Namun, perangkat yang dibawa harus merupakan barang pribadi dan bukan untuk tujuan diperdagangkan atau kegiatan komersial.
Khusus untuk pemasukan HKT ke Kawasan Bebas, jumlah yang dapat diregistrasikan IMEI-nya dibatasi paling banyak 2 (dua) unit per orang untuk 1 (satu) kali kedatangan dalam jangka waktu 1 (satu) tahun.
Sesuai dengan PER-13/BC/2021 jo. PER-7/BC/2023 dan Permendag Nomor 16 Tahun 2025.

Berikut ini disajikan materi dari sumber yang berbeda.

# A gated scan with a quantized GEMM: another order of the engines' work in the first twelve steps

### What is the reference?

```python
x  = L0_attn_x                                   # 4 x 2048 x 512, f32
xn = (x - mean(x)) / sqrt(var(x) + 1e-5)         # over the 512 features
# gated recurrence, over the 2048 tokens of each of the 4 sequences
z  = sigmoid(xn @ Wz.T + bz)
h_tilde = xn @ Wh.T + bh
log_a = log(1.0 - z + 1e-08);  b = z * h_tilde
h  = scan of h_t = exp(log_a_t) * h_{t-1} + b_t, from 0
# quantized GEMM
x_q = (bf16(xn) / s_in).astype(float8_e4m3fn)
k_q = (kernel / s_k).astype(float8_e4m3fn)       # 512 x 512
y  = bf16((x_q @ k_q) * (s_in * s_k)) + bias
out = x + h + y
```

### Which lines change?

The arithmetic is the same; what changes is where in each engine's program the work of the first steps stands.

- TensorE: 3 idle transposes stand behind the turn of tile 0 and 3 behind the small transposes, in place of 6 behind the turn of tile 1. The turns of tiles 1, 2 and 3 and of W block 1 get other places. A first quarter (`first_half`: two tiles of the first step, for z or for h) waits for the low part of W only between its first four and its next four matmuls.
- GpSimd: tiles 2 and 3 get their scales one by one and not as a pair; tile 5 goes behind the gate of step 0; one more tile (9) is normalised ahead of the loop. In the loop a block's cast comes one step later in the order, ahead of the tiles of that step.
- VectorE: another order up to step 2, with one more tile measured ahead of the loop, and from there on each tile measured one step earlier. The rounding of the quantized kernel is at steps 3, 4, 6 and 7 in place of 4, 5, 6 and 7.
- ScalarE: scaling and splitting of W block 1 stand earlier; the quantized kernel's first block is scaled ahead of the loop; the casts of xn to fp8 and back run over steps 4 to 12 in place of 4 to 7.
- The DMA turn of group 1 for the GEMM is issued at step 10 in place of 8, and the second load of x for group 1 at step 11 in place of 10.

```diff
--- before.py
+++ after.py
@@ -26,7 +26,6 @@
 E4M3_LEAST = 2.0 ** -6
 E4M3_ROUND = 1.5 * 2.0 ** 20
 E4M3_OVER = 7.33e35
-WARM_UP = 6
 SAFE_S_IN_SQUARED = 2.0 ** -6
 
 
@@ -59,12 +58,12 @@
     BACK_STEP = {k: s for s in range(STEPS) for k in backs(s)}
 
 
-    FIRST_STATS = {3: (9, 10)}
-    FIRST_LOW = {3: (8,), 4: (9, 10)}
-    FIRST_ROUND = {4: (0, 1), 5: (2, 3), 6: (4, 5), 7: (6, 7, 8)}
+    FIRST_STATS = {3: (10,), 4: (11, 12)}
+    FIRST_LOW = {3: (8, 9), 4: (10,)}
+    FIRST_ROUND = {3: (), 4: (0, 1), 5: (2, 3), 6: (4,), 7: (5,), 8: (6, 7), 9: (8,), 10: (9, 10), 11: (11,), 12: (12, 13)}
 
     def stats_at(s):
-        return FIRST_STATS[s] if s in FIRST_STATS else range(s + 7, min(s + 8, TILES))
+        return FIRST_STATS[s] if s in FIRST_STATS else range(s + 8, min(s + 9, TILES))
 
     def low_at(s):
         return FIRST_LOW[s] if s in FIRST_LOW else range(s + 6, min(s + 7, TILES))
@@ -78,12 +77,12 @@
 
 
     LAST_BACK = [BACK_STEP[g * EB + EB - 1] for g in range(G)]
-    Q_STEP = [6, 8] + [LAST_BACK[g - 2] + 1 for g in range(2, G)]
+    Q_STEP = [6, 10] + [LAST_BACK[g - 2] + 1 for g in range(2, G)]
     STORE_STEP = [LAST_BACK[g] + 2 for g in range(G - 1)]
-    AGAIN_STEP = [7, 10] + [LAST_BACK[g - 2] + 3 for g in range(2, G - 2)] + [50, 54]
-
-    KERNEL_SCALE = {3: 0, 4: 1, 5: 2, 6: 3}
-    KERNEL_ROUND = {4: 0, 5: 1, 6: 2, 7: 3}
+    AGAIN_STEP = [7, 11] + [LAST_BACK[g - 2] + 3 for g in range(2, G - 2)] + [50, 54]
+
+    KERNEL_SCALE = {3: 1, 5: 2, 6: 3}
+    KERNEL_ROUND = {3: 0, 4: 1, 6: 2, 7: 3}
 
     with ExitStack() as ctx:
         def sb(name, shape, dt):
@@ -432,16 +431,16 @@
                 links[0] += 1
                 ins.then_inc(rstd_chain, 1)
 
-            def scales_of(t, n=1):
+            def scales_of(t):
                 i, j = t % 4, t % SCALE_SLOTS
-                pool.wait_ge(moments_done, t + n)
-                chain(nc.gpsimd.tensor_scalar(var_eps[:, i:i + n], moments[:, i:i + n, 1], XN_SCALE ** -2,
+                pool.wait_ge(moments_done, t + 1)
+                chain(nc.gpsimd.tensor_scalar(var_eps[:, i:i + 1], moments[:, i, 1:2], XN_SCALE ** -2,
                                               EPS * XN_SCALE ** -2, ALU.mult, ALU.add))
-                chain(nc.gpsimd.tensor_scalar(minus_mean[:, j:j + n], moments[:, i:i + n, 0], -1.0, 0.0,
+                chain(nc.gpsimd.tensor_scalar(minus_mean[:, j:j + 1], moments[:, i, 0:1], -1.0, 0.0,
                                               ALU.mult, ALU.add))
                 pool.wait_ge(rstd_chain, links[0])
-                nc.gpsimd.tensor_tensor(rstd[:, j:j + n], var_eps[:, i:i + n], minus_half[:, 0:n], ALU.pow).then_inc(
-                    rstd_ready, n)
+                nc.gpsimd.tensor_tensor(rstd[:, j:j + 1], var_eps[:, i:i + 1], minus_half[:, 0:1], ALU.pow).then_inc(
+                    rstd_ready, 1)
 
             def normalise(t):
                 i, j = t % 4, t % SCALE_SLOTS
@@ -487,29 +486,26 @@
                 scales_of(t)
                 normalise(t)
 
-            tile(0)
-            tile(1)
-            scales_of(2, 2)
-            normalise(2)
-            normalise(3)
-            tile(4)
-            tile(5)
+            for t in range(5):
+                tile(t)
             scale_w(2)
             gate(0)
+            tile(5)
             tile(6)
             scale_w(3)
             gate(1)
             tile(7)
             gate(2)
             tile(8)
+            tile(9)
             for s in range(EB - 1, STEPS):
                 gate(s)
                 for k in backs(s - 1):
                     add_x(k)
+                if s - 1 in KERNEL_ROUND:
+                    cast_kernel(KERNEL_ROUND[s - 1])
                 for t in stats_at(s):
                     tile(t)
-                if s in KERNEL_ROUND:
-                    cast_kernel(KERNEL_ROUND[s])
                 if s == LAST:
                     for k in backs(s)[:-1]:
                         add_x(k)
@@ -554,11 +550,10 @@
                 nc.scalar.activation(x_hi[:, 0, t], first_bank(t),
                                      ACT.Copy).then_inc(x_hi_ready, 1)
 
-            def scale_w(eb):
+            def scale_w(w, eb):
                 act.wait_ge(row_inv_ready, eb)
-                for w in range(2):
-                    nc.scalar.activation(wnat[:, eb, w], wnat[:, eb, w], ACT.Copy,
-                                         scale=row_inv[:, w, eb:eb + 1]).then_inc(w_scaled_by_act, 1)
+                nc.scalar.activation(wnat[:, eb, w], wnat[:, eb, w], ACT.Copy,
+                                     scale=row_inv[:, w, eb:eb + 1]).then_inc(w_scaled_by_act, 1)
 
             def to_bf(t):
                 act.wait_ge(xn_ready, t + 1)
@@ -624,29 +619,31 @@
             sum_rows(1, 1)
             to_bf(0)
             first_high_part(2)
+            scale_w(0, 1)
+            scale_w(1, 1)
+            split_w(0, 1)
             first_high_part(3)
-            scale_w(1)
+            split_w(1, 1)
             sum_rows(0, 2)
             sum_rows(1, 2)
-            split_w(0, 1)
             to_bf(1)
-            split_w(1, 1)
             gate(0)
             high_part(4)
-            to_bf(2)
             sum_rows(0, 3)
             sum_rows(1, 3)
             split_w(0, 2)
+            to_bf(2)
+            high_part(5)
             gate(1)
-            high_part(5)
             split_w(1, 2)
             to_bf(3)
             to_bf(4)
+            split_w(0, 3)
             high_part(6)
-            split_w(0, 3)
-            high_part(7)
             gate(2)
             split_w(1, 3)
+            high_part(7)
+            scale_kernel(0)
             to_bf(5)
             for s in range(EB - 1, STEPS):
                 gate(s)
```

Persyaratan dan Data Pendaftaran IMEI
Untuk melakukan registrasi IMEI kepada Direktorat Jenderal Bea dan Cukai, formulir permohonan paling sedikit memuat data sebagai berikut:
- nama lengkap penumpang atau awak sarana pengangkut;
- nomor identitas penumpang atau awak sarana pengangkut;
- nomor penerbangan, nomor pelayaran, atau nomor sarana pengangkut darat;
- tanggal kedatangan sarana pengangkut;
- Nomor Pokok Wajib Pajak (NPWP), apabila ada;
- jumlah perangkat telekomunikasi;
- jenis perangkat telekomunikasi;
- merek perangkat telekomunikasi;
- tipe perangkat telekomunikasi; dan
- IMEI perangkat telekomunikasi.
Data tersebut digunakan sebagai dasar verifikasi dan registrasi IMEI perangkat telekomunikasi yang dibawa oleh penumpang atau awak sarana pengangkut dari luar negeri.
Sesuai dengan PER-13/BC/2021 jo. PER-7/BC/2023.
Biaya dan Pungutan Atas Pendaftaran IMEI
Pendaftaran IMEI tidak dikenakan biaya.
Namun, atas impor Handphone, Komputer Genggam, dan Tablet (HKT) yang dibawa dari luar negeri tetap berlaku kewajiban kepabeanan berupa Bea Masuk dan Pajak Dalam Rangka Impor (PDRI) sesuai ketentuan yang berlaku.
Pungutan yang dikenakan terdiri atas:
- Bea Masuk sebesar 10%;
- PPN sebesar 12% (dengan Dasar Pengenaan Pajak dikalikan 11/12);
- dikecualikan dari Bea Masuk Tambahan (BMT); dan
- dikecualikan dari pemungutan Pajak Penghasilan (PPh).
Pembebasan nilai pabean diberikan sebagai berikut:
| Kategori | Pembebasan |
|---|---|
| Penumpang | USD500 |
| Jemaah Haji Khusus | USD2.500 |
| Awak Sarana Pengangkut | USD50 |
| Jemaah Haji Reguler | Sesuai ketentuan yang berlaku |
Untuk memperoleh fasilitas pembebasan tersebut, barang wajib diberitahukan kepada Bea Cukai pada saat kedatangan di Indonesia melalui Electronic Customs Declaration (e-CD), Customs Declaration, atau kepada Pejabat Bea dan Cukai.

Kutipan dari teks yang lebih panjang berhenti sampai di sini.